Сли подумал о толстом, постоянно пускающем газы неотесанном уилтширце и позволил этой мысли угнездиться в разуме.
— Не полностью. Если Игра окажется под угрозой, то мы все можем отправиться на плаху. Устройте так, чтобы шпиона убрали, причем быстро, до того как он доставит нам неприятности. Проконтролируйте.
— Может, О'Бау? — спросил посетитель.
— Мне все равно, — отрезал Сли. — По правде говоря, я даже и знать не хочу. Просто отправляйтесь и выполните приказ.
— Как прикажете, — подчинился Бонвилль де Тонгфор, поднимая капюшон.

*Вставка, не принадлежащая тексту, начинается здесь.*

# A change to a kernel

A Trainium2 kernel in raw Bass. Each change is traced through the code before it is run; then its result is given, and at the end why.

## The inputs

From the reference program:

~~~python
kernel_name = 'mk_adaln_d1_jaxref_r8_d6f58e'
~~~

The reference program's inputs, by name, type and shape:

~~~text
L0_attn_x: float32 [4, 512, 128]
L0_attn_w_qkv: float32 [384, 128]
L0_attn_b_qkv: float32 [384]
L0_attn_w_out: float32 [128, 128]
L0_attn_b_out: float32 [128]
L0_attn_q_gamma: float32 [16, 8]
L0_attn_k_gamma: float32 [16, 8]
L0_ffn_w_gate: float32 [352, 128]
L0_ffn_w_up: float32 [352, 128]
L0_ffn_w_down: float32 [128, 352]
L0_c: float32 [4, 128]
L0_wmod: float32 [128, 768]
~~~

Кошачьи глаза наблюдали за зданием «Лебедя», залитым лунным светом. Кошачьи лапы застегнули пряжки камзола, и шестифутовый зверь медленно пошел к входу для артистов.
Приливные колокола бакенов звенели во тьме, гудели швартовы, обмотанные вокруг тумб на баке. В воздухе пахло дождем, хотя стояло затишье между ливнями. Оловянная луна время от времени красовалась в пышной черноте наверху, подсвечивая серебром края тяжелых кучевых облаков.
Джузеппе Джузеппо наблюдал, как сундуки при помощи лебедки вытаскивают на пристань здоровенные носильщики, которые, без сомнения, прикарманят большую часть его золота за то, что их заставили работать в столь поздний час.
— Это было познавательно, — искренне признался капитан Луччио, его плечи наконец расслабленно опустились впервые за три дня.
— В том числе и для меня, — сказал Джузеппе, улыбаясь моряку и тряся его влажную руку. — Не подождете в порту, пока я вернусь?
— Скорее всего, нет, — ответил капитан. — Надеюсь, вы не обидитесь, синьор. Вы дали мне целый мешок монет и подвергли настоящему испытанию мои нервы. Я предпочту заняться чем-то более безопасным. Например, половлю акулу на собственные гениталии. Или покажу парочку непристойных жестов таможенному судну Британского Адмиралтейства.
Джузеппе кивнул, улыбаясь:
— Я понимаю. На вашу жизнь храбрости уже хватит.
— А вы, чувствую, решили погеройствовать еще чуть-чуть. Надеюсь, Бог на вашей стороне, синьор.
— Бог, капитан, не имеет с моим делом ничего общего.
На пристани ученый повернулся, желая еще раз помахать Луччио на прощание рукой, но тот уже скрылся в трюме. «Battista Urbino» мягко покачивался на волнах, снова пошел дождь.
— Англия… — произнес Джузеппе, улыбаясь мороси, забрызгавшей лицо.
Был час ночи. Плимут провалился в пьяный ступор, как только пробила полночь.
Чиновник Адмиралтейства в мышино-бежевом бархатном костюме и штормовке, запинаясь, подошел к итальянцу с планшетом во все еще спящих руках.
— Чертовски поздно для такого шоу, синьор. А вы не могли бросить якорь в бухте и на рассвете сойти на берег? — спросил он.